== Data extracts

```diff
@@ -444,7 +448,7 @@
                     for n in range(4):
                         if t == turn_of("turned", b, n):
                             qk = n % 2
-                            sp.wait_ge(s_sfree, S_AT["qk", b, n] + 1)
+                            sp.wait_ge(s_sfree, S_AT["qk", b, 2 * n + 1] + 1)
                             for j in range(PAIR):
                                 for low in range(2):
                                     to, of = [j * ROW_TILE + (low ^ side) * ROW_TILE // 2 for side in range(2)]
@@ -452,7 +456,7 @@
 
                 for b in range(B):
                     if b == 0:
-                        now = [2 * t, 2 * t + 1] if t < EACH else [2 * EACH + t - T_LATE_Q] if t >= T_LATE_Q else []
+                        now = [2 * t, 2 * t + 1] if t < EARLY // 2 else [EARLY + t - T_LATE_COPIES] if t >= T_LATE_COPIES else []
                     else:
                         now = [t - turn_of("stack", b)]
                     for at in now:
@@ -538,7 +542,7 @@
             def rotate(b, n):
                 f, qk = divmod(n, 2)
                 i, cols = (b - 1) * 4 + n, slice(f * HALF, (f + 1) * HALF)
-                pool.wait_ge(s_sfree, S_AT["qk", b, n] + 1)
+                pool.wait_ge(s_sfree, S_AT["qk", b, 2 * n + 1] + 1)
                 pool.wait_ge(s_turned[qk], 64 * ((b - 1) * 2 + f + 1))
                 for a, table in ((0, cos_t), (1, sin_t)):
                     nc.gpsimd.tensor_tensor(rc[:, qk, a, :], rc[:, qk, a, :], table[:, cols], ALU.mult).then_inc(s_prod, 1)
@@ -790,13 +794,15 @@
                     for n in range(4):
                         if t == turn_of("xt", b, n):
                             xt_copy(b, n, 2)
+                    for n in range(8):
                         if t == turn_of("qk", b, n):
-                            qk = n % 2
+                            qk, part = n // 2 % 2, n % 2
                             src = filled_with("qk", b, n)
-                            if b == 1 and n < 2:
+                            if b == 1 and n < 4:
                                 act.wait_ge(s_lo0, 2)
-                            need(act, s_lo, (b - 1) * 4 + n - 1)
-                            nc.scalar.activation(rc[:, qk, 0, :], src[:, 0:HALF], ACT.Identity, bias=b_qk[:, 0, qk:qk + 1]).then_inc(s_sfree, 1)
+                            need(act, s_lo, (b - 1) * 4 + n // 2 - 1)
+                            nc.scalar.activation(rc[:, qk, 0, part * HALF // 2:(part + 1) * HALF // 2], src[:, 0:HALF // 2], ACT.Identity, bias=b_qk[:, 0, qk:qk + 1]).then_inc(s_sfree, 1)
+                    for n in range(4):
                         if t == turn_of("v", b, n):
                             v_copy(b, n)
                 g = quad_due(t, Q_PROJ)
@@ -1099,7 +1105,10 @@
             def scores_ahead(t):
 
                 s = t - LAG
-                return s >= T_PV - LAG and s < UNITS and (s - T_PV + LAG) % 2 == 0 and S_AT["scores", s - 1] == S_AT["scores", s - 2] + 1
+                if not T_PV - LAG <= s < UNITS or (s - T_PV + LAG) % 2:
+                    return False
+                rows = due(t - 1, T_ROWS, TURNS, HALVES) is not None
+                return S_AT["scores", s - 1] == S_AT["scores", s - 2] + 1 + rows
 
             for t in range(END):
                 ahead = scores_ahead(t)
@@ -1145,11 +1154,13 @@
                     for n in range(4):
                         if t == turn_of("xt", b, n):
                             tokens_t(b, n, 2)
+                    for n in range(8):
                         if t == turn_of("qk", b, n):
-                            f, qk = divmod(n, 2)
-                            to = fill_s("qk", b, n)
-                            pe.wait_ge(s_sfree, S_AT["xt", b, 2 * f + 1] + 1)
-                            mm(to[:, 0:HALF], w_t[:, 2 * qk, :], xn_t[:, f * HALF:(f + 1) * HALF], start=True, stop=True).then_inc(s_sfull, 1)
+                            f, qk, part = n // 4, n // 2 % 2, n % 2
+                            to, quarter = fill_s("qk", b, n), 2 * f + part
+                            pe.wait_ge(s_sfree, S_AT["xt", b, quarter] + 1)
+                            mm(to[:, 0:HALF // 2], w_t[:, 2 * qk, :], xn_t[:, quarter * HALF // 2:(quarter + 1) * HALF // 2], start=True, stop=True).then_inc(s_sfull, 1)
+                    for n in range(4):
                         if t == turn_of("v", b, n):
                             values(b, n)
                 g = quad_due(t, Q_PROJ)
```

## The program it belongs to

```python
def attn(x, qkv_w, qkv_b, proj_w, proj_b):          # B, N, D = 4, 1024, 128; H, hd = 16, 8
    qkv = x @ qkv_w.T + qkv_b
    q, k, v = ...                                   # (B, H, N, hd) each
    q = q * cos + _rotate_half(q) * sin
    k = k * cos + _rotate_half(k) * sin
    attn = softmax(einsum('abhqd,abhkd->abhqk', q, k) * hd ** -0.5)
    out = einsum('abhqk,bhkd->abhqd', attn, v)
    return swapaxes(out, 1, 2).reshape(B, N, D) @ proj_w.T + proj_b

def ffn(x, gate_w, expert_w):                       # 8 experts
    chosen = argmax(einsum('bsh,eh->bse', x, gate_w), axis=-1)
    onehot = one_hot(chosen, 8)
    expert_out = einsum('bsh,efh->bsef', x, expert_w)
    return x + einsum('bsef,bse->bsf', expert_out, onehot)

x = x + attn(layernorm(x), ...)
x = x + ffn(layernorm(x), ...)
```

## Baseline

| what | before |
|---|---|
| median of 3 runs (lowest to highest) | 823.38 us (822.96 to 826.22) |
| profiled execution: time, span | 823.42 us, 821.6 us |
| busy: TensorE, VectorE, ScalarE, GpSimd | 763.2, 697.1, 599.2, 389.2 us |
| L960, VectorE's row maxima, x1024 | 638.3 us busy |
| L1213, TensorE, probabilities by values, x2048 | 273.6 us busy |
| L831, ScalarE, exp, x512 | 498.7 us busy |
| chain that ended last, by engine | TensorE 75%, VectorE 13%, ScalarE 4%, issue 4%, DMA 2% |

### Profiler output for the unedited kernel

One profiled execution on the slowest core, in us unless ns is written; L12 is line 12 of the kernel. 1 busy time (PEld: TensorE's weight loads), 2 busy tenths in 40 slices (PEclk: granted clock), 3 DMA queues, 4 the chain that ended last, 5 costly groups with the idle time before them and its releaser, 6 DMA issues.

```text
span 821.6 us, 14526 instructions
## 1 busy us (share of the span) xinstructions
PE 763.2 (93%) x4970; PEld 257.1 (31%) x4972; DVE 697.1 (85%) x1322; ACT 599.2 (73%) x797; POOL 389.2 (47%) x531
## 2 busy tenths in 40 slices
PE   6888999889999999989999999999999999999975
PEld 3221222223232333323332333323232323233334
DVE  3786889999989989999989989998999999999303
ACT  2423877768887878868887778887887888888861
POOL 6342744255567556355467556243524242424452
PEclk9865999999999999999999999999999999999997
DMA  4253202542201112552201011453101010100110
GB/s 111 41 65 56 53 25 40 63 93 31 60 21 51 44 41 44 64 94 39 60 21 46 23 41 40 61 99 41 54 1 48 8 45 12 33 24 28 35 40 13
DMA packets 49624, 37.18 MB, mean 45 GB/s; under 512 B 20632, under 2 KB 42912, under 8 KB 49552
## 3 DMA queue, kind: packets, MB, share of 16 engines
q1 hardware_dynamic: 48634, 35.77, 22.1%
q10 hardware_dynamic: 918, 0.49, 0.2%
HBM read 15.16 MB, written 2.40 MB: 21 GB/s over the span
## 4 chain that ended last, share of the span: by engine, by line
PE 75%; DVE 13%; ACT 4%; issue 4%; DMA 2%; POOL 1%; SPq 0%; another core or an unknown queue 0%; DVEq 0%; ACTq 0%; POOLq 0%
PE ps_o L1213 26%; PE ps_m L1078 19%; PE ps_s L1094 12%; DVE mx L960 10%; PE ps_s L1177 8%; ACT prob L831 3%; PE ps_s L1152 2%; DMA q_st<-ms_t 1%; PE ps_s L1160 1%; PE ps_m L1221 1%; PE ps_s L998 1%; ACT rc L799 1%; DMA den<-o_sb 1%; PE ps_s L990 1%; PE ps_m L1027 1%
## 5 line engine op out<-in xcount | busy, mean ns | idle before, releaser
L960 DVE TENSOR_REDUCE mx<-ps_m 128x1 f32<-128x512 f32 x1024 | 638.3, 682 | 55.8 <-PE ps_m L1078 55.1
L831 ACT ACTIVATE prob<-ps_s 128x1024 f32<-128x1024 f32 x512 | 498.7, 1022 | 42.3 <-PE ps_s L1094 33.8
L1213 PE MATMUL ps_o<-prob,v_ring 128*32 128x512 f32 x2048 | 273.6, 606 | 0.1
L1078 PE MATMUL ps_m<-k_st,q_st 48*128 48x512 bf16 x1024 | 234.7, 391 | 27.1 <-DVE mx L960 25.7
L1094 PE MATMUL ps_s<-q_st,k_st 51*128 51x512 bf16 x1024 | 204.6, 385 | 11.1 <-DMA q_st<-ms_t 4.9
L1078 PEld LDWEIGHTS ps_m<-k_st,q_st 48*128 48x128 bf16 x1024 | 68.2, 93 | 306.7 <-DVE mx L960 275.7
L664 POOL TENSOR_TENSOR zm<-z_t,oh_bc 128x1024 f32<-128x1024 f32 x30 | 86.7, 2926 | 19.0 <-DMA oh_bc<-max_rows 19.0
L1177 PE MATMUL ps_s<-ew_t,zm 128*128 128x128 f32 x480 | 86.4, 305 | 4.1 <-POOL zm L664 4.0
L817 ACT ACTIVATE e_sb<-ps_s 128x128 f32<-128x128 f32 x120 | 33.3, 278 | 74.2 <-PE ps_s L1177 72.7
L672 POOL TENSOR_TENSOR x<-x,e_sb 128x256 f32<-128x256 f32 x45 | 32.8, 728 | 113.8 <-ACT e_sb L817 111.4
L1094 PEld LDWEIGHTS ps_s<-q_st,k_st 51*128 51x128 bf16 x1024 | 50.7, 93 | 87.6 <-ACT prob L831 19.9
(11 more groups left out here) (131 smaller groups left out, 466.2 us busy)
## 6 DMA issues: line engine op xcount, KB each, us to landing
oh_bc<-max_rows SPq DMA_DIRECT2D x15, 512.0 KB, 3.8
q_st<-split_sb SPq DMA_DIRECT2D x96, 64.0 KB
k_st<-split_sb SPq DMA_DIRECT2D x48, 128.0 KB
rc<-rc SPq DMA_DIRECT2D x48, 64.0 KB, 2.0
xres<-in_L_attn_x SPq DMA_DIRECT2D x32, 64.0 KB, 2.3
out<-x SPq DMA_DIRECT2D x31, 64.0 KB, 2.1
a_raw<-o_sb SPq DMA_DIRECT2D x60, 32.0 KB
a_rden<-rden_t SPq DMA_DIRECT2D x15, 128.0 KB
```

====

Task:
Note every line of the records that holds the word "kernel", and copy it.

Answer section:
### Profiler output for the unedited kernel
One profiled execution on the slowest core, in us unless ns is written; L12 is line 12 of the kernel. 1 busy time (PEld: TensorE's weight loads), 2 busy tenths in 40 slices (PEclk: granted clock), 3 DMA queues, 4 the chain that ended last, 5 costly groups with the idle time before them and its releaser, 6 DMA issues.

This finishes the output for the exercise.